Zorn's of Bethpage to invest more than $2 million in new building
Zorn's of Bethpage, a take-out and catering business best known for its chicken and turkey dinners, is saying goodbye to the building that has housed the firm since 1940.
The company plans to invest more than $2 million to build and equip a new 8,000-square-foot facility on the western side of its current property, at 4321 Hempstead Tpke, said owner Merrill S. Zorn, granddaughter of Zorn's founder Peter Zorn.
Zorn's of Bethpage will remain open and fully operational throughout the construction of the new building, she said. Once the project is finished, all of the company's 30 full-time and 38 part-time employees will transition to the new store.
"Aside from a new building, nothing is going to change in terms of our food or service," said Zorn, who added that keeping her grandfather's legacy alive is top of mind.
"Our food will still be handmade, we will still peel potatoes by hand and make our sides with five ingredients or less, and of course, our staff will be the same too." she said. "I am continuing my grandfather's commitment to the community and to the people who work with us every day."
Zorn said the new building will "look very similar" to the one customers have known for almost 80 years, "but with a few updates."
The front of the store will include an area for dining in, with 16 seats at tables and booths. The decision to add the seating area was spurred by customer requests, Zorn said.
Zorn's current building totals 25,000 square feet, including a 2,000-square-foot retail area mostly taken up by its production kitchen, where the company prepares more than 350,000 meals a year. In addition to individual take-out orders, Zorn's handles catering orders ranging from small family parties to large holiday events.
Zorn said her grandfather, whose parents and siblings were poultry farmers, started the business in 1940 as a wholesale poultry company that sold truckloads of chickens to businesses in Queens.
Later he started to sell chickens and turkeys to retail customers on Long Island. And in the 1950s he started cooking and selling them, she said.

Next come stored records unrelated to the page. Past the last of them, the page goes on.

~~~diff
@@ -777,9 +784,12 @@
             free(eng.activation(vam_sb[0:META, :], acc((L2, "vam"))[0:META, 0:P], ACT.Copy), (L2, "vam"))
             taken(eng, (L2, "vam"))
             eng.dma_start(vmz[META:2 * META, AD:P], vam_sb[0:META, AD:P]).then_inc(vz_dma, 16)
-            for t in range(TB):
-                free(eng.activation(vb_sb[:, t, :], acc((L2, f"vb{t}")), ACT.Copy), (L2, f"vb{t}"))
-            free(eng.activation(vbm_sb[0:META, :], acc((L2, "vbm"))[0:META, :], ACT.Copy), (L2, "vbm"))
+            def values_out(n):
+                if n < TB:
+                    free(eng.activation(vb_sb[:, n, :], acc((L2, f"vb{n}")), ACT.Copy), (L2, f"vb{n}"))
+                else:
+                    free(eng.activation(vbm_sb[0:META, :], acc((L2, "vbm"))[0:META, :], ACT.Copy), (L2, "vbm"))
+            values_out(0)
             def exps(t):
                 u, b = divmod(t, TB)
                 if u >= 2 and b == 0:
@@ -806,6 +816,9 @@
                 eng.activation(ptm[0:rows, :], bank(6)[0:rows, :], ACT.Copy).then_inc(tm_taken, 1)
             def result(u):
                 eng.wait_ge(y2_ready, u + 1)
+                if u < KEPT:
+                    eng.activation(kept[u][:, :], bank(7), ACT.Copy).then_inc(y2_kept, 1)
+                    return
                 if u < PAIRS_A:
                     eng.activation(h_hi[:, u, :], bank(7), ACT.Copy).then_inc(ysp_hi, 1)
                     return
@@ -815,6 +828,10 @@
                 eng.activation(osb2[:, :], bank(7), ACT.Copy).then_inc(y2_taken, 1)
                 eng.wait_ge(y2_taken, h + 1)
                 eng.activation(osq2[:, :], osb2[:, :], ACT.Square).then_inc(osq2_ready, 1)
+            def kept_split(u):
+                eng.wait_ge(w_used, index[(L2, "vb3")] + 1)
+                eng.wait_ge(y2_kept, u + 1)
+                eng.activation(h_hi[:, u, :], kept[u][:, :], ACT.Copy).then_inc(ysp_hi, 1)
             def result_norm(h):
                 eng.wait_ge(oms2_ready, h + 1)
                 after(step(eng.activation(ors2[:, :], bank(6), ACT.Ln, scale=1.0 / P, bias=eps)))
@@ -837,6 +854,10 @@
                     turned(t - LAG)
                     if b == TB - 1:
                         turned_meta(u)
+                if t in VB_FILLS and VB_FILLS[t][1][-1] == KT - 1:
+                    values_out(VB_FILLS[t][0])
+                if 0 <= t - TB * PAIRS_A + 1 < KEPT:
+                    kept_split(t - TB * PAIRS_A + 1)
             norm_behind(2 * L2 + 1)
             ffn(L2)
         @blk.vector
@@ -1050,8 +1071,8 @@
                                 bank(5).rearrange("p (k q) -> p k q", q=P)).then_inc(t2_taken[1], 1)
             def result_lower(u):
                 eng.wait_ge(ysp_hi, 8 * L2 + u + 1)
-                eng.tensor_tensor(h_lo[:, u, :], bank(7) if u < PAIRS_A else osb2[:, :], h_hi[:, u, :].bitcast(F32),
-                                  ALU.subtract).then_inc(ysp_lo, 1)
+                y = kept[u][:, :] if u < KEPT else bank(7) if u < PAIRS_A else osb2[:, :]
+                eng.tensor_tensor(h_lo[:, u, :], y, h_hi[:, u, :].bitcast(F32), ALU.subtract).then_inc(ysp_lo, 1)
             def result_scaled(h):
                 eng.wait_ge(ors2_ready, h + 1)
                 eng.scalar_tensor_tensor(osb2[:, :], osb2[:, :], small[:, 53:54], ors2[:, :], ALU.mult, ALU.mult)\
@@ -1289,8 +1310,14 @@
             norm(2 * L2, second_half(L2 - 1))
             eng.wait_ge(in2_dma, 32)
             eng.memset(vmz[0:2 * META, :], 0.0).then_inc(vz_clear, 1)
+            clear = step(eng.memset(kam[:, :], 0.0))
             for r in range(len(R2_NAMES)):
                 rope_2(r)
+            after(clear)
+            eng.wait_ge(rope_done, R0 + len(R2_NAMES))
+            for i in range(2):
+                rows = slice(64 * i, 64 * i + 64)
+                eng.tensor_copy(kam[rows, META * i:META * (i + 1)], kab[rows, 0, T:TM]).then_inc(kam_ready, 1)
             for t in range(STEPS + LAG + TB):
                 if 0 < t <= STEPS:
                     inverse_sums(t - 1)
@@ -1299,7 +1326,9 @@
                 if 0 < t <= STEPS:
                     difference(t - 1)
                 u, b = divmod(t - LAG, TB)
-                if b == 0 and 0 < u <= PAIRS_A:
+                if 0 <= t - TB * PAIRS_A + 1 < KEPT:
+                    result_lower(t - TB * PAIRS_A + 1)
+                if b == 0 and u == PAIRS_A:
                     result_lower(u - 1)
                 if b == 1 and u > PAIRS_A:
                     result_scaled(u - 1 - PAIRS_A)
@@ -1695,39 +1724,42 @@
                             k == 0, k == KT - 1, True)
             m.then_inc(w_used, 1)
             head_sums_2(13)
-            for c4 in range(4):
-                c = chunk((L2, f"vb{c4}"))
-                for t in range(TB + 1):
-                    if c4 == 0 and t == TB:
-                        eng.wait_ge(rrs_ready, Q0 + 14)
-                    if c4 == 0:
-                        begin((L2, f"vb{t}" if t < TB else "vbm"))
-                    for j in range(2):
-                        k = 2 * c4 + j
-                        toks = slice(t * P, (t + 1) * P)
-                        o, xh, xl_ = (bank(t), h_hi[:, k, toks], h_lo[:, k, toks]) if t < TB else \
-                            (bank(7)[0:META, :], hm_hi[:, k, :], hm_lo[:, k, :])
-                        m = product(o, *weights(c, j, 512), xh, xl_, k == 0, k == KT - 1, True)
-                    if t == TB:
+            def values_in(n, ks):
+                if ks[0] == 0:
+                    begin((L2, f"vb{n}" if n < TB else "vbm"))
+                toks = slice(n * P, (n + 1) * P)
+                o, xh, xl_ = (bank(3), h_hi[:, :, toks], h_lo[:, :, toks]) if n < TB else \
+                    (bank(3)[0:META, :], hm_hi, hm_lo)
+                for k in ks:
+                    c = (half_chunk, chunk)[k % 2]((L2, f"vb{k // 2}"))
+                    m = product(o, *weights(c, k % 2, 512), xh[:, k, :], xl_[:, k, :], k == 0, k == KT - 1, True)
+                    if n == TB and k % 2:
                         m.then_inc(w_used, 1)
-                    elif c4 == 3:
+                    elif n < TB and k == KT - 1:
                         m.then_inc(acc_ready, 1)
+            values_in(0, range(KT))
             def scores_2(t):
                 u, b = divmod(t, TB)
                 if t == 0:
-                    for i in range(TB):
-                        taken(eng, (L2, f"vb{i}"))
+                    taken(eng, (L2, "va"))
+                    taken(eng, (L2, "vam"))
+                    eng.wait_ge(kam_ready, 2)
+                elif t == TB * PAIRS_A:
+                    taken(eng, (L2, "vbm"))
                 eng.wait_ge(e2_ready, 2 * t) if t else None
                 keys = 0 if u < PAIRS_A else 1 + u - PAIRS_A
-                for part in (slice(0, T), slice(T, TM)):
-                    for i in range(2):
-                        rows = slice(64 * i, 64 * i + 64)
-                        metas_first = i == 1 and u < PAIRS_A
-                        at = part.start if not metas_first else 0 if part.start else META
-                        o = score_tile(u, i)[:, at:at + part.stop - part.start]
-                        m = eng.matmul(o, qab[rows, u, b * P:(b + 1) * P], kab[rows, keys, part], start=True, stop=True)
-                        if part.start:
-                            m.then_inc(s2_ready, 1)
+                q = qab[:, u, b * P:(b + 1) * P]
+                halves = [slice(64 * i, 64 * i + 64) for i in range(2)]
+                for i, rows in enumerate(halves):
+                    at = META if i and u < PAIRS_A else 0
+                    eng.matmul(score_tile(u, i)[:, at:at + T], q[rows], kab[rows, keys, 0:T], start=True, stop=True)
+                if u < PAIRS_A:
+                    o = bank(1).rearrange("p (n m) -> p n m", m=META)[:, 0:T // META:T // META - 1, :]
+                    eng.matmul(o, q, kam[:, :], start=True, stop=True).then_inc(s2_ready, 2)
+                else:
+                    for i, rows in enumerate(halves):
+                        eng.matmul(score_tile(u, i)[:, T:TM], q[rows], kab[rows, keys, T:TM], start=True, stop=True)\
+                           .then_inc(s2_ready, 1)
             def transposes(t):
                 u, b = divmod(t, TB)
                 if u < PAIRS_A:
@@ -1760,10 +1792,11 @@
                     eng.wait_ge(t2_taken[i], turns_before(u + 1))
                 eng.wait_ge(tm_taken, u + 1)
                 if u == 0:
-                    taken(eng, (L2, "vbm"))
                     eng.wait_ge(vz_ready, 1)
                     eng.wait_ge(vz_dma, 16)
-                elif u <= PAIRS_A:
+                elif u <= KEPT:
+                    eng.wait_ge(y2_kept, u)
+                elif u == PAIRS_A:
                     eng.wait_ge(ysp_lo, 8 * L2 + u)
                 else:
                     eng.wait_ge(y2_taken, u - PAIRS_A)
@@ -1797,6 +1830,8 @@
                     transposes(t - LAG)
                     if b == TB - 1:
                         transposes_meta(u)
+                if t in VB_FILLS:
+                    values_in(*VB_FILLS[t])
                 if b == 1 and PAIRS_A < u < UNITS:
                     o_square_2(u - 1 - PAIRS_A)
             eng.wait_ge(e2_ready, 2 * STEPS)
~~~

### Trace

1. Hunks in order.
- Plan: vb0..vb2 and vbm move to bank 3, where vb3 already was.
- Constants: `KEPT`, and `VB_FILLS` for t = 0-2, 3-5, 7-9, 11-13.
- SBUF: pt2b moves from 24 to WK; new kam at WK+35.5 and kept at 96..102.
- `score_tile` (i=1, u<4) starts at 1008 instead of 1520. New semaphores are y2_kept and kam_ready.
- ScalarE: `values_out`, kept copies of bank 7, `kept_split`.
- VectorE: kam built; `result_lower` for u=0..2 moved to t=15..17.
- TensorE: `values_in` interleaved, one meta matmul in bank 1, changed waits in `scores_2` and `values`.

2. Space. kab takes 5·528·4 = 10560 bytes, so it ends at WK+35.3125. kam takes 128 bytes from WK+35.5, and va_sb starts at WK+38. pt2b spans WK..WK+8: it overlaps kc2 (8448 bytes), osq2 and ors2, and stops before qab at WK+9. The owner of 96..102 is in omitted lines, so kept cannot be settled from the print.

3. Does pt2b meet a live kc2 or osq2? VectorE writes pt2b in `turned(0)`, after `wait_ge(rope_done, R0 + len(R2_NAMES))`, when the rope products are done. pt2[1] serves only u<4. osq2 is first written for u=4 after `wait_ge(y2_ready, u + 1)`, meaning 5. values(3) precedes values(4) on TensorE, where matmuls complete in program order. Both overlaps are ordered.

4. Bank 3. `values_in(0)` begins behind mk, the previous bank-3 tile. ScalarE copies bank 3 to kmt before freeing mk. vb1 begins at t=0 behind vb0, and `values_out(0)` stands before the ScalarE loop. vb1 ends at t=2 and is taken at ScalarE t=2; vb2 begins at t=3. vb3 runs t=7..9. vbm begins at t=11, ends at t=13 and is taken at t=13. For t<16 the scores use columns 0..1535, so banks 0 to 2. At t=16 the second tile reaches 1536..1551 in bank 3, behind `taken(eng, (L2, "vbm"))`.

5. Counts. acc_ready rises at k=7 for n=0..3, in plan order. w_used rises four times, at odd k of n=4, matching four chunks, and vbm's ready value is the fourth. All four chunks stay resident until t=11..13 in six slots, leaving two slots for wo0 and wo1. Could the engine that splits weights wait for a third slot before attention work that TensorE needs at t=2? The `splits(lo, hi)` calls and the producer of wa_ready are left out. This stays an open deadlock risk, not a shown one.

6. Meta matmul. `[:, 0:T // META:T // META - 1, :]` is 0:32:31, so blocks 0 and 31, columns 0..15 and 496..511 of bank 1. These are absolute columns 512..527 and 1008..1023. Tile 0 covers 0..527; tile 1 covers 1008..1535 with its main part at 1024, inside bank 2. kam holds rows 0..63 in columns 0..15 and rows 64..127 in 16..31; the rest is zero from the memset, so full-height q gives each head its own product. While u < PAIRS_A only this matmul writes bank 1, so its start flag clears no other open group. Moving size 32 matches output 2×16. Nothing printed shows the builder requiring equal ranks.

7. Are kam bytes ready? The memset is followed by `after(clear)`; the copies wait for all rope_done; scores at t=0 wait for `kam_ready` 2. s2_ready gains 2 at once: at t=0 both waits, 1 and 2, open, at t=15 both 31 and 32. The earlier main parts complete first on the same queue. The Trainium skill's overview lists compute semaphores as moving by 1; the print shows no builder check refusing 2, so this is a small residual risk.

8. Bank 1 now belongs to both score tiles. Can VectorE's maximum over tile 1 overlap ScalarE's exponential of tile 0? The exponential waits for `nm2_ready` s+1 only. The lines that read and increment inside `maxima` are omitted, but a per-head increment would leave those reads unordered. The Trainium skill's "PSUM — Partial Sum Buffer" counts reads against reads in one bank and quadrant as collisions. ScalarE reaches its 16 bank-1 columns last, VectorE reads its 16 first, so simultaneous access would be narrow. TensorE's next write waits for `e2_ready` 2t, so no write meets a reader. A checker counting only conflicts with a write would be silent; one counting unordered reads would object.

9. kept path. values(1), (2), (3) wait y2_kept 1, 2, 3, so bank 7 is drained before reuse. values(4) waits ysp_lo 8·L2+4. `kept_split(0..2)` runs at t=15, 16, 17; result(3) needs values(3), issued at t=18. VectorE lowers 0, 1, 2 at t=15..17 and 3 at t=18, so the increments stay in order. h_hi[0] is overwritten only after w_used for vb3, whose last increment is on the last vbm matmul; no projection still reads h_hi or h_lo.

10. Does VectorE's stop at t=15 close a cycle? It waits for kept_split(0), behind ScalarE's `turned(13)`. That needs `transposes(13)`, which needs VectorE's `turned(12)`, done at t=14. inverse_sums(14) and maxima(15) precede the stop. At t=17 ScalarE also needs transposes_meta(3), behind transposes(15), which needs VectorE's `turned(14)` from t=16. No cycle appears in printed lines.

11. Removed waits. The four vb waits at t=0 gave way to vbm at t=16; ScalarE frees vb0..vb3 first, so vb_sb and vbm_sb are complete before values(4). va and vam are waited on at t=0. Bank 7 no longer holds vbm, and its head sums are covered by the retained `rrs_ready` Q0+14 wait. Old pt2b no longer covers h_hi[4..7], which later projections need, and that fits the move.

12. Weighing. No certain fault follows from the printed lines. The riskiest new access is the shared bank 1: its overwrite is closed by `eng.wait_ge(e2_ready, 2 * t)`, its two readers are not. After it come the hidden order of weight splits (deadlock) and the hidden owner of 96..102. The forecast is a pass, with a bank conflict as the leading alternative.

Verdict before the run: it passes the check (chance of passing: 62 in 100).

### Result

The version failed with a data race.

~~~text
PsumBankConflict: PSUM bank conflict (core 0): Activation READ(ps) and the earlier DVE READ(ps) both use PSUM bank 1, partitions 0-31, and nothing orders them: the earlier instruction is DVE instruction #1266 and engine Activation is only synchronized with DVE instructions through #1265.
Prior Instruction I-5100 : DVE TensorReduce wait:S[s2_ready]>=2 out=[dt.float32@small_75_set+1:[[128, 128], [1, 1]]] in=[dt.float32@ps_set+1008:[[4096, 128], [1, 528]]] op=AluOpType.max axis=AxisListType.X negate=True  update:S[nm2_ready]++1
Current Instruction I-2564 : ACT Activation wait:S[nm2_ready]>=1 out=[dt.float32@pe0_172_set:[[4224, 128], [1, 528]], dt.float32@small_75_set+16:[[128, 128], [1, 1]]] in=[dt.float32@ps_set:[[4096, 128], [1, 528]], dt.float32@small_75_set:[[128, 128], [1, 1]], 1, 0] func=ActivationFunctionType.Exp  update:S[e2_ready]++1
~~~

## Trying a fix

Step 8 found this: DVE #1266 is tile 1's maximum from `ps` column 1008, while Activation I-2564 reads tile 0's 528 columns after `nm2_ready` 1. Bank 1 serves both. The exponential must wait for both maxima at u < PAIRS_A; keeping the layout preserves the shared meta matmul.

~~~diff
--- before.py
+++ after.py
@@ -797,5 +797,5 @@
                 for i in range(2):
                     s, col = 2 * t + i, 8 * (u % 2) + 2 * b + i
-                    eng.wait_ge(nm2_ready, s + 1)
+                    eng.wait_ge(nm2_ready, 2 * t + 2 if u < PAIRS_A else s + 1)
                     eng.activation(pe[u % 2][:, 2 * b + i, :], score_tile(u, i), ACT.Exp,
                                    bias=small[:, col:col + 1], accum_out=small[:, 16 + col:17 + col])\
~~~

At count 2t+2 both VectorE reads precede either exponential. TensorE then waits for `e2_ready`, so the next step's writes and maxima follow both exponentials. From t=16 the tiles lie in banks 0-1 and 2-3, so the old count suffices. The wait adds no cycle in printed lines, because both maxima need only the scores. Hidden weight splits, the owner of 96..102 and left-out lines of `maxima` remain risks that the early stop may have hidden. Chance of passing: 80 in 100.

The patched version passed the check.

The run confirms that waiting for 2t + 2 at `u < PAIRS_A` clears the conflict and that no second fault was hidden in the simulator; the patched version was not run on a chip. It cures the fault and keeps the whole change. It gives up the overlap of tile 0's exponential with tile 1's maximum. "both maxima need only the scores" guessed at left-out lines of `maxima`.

The agricultural side of the business came to a halt in the 1970s. Zorn's now sources its chickens from a farm in Pennsylvania, "where they are bred, without hormones, and specifically for" the company, Zorn said.
The new building is projected to be completed by January. Construction work is set to begin within a month.
"This is the beginning of the next chapter in our family's historic legacy on Long Island," Zorn said. "I'm so proud and incredibly lucky to be a part of this."